Pricing (2024)

Chat completionrequests are billed based on the number of input tokens sent plus the number of tokens in the output(s) returned by the API.

Your request may use up to num_tokens(input) + [max_tokens * max(n, best_of)] tokens, which will be billed at the per-engine rates outlined at the top of this page.

In the simplest case, if your prompt contains 200 tokens and you request a single 900 token completion from the gpt-3.5-turbo-1106 API, your request will use 1100 tokens and will cost [(200 * 0.001) + (900 * 0.002)] / 1000 = $0.002.

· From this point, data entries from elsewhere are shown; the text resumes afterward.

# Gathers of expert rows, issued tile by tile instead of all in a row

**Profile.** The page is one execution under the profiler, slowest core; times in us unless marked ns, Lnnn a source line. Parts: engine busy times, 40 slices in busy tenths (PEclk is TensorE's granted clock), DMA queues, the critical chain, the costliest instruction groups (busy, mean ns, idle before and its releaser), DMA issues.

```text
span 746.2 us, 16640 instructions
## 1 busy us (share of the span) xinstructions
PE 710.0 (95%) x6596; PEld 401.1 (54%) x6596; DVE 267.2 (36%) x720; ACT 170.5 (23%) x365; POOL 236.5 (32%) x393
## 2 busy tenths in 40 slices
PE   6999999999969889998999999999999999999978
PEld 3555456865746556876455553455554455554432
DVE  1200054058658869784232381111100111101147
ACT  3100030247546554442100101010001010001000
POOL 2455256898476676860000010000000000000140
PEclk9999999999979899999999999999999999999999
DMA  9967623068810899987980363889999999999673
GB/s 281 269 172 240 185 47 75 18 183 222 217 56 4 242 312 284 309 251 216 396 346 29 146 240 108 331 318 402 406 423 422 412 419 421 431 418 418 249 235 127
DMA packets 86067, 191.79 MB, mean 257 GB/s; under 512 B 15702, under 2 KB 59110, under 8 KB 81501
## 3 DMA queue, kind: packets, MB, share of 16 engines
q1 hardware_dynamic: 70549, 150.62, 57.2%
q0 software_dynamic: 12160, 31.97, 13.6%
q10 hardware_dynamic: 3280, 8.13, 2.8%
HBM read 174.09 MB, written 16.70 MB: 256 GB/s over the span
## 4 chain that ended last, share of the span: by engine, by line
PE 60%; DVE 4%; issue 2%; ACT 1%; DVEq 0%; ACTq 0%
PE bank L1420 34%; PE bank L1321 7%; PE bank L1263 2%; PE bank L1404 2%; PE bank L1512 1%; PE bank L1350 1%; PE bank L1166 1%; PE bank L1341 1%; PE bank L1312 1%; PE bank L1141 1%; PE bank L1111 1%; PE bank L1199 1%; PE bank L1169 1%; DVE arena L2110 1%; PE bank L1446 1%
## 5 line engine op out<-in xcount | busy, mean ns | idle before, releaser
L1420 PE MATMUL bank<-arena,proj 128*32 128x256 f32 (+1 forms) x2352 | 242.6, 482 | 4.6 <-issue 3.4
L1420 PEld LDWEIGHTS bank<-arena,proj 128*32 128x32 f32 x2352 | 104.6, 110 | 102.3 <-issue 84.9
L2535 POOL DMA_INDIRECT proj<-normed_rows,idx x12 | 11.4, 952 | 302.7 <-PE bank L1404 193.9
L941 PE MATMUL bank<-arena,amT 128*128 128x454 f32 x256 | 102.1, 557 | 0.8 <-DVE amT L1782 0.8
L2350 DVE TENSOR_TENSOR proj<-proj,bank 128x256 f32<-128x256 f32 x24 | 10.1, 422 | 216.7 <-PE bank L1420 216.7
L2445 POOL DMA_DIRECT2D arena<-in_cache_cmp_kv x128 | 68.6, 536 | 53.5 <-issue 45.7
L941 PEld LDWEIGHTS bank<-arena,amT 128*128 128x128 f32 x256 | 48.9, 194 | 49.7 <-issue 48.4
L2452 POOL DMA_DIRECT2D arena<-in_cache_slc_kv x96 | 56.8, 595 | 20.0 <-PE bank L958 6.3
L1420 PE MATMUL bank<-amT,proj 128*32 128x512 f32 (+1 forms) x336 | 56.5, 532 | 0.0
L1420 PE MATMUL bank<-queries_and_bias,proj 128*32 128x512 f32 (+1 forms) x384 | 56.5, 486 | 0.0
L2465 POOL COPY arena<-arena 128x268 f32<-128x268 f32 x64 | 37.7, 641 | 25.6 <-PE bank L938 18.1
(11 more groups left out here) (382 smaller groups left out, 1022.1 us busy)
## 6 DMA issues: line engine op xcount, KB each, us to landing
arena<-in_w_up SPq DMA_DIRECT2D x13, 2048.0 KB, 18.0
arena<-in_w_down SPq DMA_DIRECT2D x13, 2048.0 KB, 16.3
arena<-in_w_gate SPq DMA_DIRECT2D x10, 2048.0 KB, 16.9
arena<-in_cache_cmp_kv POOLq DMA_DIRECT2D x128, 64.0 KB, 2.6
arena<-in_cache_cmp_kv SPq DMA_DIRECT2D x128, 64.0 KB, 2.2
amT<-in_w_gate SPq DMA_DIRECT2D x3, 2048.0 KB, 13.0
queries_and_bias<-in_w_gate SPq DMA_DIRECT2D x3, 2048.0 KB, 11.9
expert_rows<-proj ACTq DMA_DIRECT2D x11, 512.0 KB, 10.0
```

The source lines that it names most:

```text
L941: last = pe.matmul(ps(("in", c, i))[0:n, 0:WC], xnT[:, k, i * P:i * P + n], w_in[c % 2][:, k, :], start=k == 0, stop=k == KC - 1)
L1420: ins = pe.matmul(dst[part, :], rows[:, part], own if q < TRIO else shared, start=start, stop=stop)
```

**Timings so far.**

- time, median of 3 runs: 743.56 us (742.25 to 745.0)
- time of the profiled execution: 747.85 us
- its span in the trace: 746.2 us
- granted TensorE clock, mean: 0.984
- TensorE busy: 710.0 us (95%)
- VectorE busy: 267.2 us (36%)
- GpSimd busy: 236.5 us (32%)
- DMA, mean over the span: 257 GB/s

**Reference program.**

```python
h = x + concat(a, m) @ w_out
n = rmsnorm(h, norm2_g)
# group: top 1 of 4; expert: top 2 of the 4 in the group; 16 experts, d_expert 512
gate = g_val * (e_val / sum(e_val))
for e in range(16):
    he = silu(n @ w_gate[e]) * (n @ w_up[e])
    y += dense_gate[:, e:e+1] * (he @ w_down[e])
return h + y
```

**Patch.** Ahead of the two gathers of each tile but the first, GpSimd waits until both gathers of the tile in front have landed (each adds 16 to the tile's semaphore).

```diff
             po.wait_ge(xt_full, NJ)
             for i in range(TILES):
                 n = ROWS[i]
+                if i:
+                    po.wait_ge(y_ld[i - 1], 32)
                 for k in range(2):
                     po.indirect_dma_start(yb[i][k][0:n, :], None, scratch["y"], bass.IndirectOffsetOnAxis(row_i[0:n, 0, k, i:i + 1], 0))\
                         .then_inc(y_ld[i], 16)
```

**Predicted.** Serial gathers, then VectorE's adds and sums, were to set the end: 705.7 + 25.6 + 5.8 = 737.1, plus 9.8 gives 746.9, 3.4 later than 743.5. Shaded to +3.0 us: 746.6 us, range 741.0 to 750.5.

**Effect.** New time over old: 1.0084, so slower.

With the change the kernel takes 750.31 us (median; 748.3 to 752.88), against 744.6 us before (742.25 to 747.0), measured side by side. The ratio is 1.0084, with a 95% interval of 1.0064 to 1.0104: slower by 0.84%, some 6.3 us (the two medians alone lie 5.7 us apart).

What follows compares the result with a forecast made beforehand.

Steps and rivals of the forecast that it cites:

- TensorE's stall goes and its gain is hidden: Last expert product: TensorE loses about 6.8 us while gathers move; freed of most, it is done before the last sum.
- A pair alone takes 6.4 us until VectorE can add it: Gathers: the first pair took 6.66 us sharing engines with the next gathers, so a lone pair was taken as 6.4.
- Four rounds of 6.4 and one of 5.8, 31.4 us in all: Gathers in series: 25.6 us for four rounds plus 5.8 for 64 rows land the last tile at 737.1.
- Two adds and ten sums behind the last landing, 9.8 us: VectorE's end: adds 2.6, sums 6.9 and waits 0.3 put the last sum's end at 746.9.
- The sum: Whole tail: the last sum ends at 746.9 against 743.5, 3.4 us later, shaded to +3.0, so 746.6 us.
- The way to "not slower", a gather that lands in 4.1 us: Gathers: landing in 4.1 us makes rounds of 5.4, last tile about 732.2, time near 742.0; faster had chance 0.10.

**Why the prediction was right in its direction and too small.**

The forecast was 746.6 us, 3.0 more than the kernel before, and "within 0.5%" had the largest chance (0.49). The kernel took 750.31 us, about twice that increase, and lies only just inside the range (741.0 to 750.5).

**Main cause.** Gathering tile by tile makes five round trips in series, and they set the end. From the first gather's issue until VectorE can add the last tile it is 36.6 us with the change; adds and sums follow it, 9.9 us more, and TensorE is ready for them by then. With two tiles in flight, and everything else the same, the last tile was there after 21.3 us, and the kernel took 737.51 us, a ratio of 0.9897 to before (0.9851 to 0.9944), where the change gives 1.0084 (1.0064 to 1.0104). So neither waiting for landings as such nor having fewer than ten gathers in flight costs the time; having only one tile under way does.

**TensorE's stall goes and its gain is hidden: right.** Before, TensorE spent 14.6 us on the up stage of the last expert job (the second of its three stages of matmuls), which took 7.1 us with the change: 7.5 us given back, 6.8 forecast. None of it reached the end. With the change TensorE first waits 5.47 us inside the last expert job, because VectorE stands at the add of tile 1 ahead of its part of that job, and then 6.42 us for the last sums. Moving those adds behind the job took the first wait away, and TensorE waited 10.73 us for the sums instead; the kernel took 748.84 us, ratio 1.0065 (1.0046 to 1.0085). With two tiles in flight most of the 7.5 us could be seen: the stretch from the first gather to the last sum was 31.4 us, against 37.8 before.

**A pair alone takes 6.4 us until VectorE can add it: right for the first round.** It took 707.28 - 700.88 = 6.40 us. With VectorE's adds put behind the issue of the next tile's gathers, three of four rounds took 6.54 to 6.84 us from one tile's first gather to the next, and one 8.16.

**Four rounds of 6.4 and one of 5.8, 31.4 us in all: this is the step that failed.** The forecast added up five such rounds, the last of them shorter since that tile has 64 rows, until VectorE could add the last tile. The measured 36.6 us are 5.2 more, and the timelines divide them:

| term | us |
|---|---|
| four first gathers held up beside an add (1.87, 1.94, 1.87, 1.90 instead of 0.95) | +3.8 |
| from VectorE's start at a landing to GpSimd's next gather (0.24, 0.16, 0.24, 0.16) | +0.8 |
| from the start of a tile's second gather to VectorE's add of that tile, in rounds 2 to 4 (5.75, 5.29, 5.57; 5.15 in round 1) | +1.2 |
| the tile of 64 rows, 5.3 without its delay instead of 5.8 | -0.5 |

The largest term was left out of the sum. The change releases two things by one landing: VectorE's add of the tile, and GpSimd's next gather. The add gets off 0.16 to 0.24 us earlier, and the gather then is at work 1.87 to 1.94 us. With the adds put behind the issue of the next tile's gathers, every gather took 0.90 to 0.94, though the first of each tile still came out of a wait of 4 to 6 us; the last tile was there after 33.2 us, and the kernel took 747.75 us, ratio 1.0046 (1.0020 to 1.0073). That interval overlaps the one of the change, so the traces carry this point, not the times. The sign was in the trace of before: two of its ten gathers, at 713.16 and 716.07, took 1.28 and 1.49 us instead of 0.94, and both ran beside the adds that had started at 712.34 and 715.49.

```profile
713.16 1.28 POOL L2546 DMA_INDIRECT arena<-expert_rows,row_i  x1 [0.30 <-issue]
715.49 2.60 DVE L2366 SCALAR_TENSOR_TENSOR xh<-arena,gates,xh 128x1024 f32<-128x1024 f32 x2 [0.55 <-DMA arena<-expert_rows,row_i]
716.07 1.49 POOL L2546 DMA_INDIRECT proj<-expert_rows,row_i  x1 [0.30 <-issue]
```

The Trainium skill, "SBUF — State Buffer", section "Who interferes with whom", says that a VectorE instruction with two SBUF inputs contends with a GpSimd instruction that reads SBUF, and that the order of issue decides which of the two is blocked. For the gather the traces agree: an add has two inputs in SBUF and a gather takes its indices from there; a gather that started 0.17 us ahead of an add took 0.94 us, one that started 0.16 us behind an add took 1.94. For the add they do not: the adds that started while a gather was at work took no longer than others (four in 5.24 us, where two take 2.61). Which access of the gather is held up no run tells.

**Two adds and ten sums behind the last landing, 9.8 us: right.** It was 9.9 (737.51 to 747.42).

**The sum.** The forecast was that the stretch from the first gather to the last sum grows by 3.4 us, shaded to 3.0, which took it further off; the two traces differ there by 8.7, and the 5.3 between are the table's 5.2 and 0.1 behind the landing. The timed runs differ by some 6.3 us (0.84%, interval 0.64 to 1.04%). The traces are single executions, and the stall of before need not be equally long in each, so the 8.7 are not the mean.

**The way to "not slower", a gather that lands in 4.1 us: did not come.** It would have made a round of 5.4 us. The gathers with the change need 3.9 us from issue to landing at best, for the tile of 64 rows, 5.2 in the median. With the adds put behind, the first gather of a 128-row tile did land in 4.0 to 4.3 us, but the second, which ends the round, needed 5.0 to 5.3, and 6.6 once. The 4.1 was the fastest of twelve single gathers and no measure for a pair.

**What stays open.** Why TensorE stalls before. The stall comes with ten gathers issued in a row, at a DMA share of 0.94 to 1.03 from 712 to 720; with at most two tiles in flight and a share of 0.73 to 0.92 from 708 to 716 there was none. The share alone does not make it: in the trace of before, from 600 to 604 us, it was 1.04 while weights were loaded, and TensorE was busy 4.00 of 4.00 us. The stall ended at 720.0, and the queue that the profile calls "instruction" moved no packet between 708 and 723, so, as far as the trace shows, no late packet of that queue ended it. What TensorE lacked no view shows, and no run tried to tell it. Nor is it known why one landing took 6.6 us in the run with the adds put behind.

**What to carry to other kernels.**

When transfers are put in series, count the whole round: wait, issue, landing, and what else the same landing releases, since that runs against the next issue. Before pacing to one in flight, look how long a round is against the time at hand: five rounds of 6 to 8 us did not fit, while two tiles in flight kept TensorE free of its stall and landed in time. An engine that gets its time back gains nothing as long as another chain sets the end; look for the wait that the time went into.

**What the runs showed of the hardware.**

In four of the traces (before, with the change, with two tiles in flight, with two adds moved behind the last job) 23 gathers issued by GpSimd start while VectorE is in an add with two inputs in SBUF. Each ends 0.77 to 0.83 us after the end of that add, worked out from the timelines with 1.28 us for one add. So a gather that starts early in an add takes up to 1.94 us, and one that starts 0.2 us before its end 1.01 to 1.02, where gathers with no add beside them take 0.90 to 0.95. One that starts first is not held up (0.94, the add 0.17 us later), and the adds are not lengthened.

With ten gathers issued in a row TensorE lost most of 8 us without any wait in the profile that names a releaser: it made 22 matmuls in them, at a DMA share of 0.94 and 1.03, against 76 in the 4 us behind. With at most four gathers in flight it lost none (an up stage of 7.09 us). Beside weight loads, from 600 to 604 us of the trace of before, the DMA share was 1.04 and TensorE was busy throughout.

You can limit costs by reducing prompt length or maximum response length, limiting usage ofbest_of/n , adding appropriate stop sequences, or using engines with lower per-token costs.

Pricing (2024)
Top Articles
Latest Posts
Article information

Author: Francesca Jacobs Ret

Last Updated:

Views: 6316

Rating: 4.8 / 5 (48 voted)

Reviews: 87% of readers found this page helpful

Author information

Name: Francesca Jacobs Ret

Birthday: 1996-12-09

Address: Apt. 141 1406 Mitch Summit, New Teganshire, UT 82655-0699

Phone: +2296092334654

Job: Technology Architect

Hobby: Snowboarding, Scouting, Foreign language learning, Dowsing, Baton twirling, Sculpting, Cabaret

Introduction: My name is Francesca Jacobs Ret, I am a innocent, super, beautiful, charming, lucky, gentle, clever person who loves writing and wants to share my knowledge and understanding with you.